▶ **YOUR GOAL**
Down to the last character, write out the records below.

▶ **RAW DATA**
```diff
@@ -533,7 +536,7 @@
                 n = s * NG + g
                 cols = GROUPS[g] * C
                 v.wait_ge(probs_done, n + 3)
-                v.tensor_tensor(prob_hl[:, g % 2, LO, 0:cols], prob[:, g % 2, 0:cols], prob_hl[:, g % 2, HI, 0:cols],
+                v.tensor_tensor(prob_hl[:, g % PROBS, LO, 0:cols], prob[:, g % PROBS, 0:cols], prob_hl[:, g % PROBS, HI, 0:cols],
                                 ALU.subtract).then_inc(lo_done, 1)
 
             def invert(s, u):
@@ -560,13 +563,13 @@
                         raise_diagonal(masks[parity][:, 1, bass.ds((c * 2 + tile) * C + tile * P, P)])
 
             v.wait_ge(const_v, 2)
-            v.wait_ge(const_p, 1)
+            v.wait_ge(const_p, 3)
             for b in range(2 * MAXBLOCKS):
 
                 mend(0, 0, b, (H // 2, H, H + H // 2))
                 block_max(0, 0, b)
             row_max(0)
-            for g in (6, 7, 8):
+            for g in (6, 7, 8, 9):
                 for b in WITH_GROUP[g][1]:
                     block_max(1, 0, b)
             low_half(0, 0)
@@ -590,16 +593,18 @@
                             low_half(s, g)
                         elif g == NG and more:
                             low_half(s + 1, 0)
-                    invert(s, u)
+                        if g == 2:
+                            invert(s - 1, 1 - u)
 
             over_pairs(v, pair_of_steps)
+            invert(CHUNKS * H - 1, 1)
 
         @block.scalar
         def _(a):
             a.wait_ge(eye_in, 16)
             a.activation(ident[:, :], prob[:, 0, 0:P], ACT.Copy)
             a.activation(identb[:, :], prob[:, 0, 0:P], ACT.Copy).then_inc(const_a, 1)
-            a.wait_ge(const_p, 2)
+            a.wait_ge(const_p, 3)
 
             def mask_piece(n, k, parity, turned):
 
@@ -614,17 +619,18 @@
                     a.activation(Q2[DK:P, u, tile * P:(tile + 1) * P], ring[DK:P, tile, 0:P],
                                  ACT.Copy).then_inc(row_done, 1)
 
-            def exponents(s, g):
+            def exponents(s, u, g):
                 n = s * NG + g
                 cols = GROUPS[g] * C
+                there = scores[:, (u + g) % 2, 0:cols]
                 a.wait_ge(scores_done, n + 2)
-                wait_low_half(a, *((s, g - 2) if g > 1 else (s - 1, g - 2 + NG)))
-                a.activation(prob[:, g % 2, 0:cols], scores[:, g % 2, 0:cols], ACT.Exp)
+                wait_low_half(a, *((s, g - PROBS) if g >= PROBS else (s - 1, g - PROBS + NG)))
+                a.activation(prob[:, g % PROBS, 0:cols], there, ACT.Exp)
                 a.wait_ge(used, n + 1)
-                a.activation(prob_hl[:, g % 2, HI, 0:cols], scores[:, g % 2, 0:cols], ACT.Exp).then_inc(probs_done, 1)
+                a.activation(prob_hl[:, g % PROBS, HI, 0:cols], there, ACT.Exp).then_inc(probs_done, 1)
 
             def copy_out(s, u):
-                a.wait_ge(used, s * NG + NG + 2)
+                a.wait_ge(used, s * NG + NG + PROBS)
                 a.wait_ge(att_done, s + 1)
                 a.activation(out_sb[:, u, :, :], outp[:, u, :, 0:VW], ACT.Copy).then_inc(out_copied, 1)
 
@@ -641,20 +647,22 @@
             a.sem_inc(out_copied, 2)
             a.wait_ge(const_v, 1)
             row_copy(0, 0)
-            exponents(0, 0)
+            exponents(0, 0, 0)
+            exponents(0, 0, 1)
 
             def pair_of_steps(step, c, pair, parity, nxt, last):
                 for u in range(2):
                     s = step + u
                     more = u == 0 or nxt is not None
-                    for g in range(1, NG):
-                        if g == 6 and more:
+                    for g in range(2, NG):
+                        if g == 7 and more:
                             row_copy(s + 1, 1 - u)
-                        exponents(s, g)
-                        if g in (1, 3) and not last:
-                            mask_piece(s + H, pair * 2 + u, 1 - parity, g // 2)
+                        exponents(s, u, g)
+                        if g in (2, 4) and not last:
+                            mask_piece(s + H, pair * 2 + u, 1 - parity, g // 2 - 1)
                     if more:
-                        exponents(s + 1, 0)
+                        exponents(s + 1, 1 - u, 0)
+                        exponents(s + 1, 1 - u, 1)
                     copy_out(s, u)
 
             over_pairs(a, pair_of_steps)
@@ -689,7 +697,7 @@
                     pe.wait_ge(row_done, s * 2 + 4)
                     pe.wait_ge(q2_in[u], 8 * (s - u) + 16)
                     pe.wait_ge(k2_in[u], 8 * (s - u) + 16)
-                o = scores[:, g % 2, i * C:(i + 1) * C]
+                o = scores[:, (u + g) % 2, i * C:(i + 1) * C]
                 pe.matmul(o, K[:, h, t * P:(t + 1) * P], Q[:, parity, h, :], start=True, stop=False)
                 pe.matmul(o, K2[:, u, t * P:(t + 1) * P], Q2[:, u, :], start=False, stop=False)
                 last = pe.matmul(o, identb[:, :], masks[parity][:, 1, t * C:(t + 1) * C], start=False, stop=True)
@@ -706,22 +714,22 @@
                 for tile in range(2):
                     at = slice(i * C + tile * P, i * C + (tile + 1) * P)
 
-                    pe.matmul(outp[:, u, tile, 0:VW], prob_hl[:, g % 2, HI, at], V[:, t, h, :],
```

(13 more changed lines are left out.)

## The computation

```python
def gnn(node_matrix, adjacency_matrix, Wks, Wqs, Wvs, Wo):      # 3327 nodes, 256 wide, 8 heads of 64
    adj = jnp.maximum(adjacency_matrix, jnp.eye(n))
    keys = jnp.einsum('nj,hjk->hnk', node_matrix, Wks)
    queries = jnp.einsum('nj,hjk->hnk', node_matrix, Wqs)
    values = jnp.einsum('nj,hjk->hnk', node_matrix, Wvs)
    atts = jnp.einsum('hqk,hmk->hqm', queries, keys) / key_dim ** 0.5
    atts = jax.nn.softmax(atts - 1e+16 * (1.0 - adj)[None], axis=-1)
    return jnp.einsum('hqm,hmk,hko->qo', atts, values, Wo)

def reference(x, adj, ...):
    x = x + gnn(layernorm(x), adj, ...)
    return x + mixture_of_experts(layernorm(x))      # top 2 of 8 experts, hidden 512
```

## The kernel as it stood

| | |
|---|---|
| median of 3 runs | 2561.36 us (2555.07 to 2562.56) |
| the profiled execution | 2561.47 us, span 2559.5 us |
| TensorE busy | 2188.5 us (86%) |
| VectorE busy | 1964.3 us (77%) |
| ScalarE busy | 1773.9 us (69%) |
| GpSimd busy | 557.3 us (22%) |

▶ **EXERCISE RESPONSE**
```diff
@@ -533,7 +536,7 @@
                 n = s * NG + g
                 cols = GROUPS[g] * C
                 v.wait_ge(probs_done, n + 3)
-                v.tensor_tensor(prob_hl[:, g % 2, LO, 0:cols], prob[:, g % 2, 0:cols], prob_hl[:, g % 2, HI, 0:cols],
+                v.tensor_tensor(prob_hl[:, g % PROBS, LO, 0:cols], prob[:, g % PROBS, 0:cols], prob_hl[:, g % PROBS, HI, 0:cols],
                                 ALU.subtract).then_inc(lo_done, 1)
 
             def invert(s, u):
@@ -560,13 +563,13 @@
                         raise_diagonal(masks[parity][:, 1, bass.ds((c * 2 + tile) * C + tile * P, P)])
 
             v.wait_ge(const_v, 2)
-            v.wait_ge(const_p, 1)
+            v.wait_ge(const_p, 3)
             for b in range(2 * MAXBLOCKS):
 
                 mend(0, 0, b, (H // 2, H, H + H // 2))
                 block_max(0, 0, b)
             row_max(0)
-            for g in (6, 7, 8):
+            for g in (6, 7, 8, 9):
                 for b in WITH_GROUP[g][1]:
                     block_max(1, 0, b)
             low_half(0, 0)
@@ -590,16 +593,18 @@
                             low_half(s, g)
                         elif g == NG and more:
                             low_half(s + 1, 0)
-                    invert(s, u)
+                        if g == 2:
+                            invert(s - 1, 1 - u)
 
             over_pairs(v, pair_of_steps)
+            invert(CHUNKS * H - 1, 1)
 
         @block.scalar
         def _(a):
             a.wait_ge(eye_in, 16)
             a.activation(ident[:, :], prob[:, 0, 0:P], ACT.Copy)
             a.activation(identb[:, :], prob[:, 0, 0:P], ACT.Copy).then_inc(const_a, 1)
-            a.wait_ge(const_p, 2)
+            a.wait_ge(const_p, 3)
 
             def mask_piece(n, k, parity, turned):
 
@@ -614,17 +619,18 @@
                     a.activation(Q2[DK:P, u, tile * P:(tile + 1) * P], ring[DK:P, tile, 0:P],
                                  ACT.Copy).then_inc(row_done, 1)
 
-            def exponents(s, g):
+            def exponents(s, u, g):
                 n = s * NG + g
                 cols = GROUPS[g] * C
+                there = scores[:, (u + g) % 2, 0:cols]
                 a.wait_ge(scores_done, n + 2)
-                wait_low_half(a, *((s, g - 2) if g > 1 else (s - 1, g - 2 + NG)))
-                a.activation(prob[:, g % 2, 0:cols], scores[:, g % 2, 0:cols], ACT.Exp)
+                wait_low_half(a, *((s, g - PROBS) if g >= PROBS else (s - 1, g - PROBS + NG)))
+                a.activation(prob[:, g % PROBS, 0:cols], there, ACT.Exp)
                 a.wait_ge(used, n + 1)
-                a.activation(prob_hl[:, g % 2, HI, 0:cols], scores[:, g % 2, 0:cols], ACT.Exp).then_inc(probs_done, 1)
+                a.activation(prob_hl[:, g % PROBS, HI, 0:cols], there, ACT.Exp).then_inc(probs_done, 1)
 
             def copy_out(s, u):
-                a.wait_ge(used, s * NG + NG + 2)
+                a.wait_ge(used, s * NG + NG + PROBS)
                 a.wait_ge(att_done, s + 1)
                 a.activation(out_sb[:, u, :, :], outp[:, u, :, 0:VW], ACT.Copy).then_inc(out_copied, 1)
 
@@ -641,20 +647,22 @@
             a.sem_inc(out_copied, 2)
             a.wait_ge(const_v, 1)
             row_copy(0, 0)
-            exponents(0, 0)
+            exponents(0, 0, 0)
+            exponents(0, 0, 1)
 
             def pair_of_steps(step, c, pair, parity, nxt, last):
                 for u in range(2):
                     s = step + u
                     more = u == 0 or nxt is not None
-                    for g in range(1, NG):
-                        if g == 6 and more:
+                    for g in range(2, NG):
+                        if g == 7 and more:
                             row_copy(s + 1, 1 - u)
-                        exponents(s, g)
-                        if g in (1, 3) and not last:
-                            mask_piece(s + H, pair * 2 + u, 1 - parity, g // 2)
+                        exponents(s, u, g)
+                        if g in (2, 4) and not last:
+                            mask_piece(s + H, pair * 2 + u, 1 - parity, g // 2 - 1)
                     if more:
-                        exponents(s + 1, 0)
+                        exponents(s + 1, 1 - u, 0)
+                        exponents(s + 1, 1 - u, 1)
                     copy_out(s, u)
 
             over_pairs(a, pair_of_steps)
@@ -689,7 +697,7 @@
                     pe.wait_ge(row_done, s * 2 + 4)
                     pe.wait_ge(q2_in[u], 8 * (s - u) + 16)
                     pe.wait_ge(k2_in[u], 8 * (s - u) + 16)
-                o = scores[:, g % 2, i * C:(i + 1) * C]
+                o = scores[:, (u + g) % 2, i * C:(i + 1) * C]
                 pe.matmul(o, K[:, h, t * P:(t + 1) * P], Q[:, parity, h, :], start=True, stop=False)
                 pe.matmul(o, K2[:, u, t * P:(t + 1) * P], Q2[:, u, :], start=False, stop=False)
                 last = pe.matmul(o, identb[:, :], masks[parity][:, 1, t * C:(t + 1) * C], start=False, stop=True)
@@ -706,22 +714,22 @@
                 for tile in range(2):
                     at = slice(i * C + tile * P, i * C + (tile + 1) * P)
 
-                    pe.matmul(outp[:, u, tile, 0:VW], prob_hl[:, g % 2, HI, at], V[:, t, h, :],
```

(13 more changed lines are left out.)

## The computation

```python
def gnn(node_matrix, adjacency_matrix, Wks, Wqs, Wvs, Wo):      # 3327 nodes, 256 wide, 8 heads of 64
    adj = jnp.maximum(adjacency_matrix, jnp.eye(n))
    keys = jnp.einsum('nj,hjk->hnk', node_matrix, Wks)
    queries = jnp.einsum('nj,hjk->hnk', node_matrix, Wqs)
    values = jnp.einsum('nj,hjk->hnk', node_matrix, Wvs)
    atts = jnp.einsum('hqk,hmk->hqm', queries, keys) / key_dim ** 0.5
    atts = jax.nn.softmax(atts - 1e+16 * (1.0 - adj)[None], axis=-1)
    return jnp.einsum('hqm,hmk,hko->qo', atts, values, Wo)

def reference(x, adj, ...):
    x = x + gnn(layernorm(x), adj, ...)
    return x + mixture_of_experts(layernorm(x))      # top 2 of 8 experts, hidden 512
```

## The kernel as it stood

| | |
|---|---|
| median of 3 runs | 2561.36 us (2555.07 to 2562.56) |
| the profiled execution | 2561.47 us, span 2559.5 us |
| TensorE busy | 2188.5 us (86%) |
| VectorE busy | 1964.3 us (77%) |
| ScalarE busy | 1773.9 us (69%) |
| GpSimd busy | 557.3 us (22%) |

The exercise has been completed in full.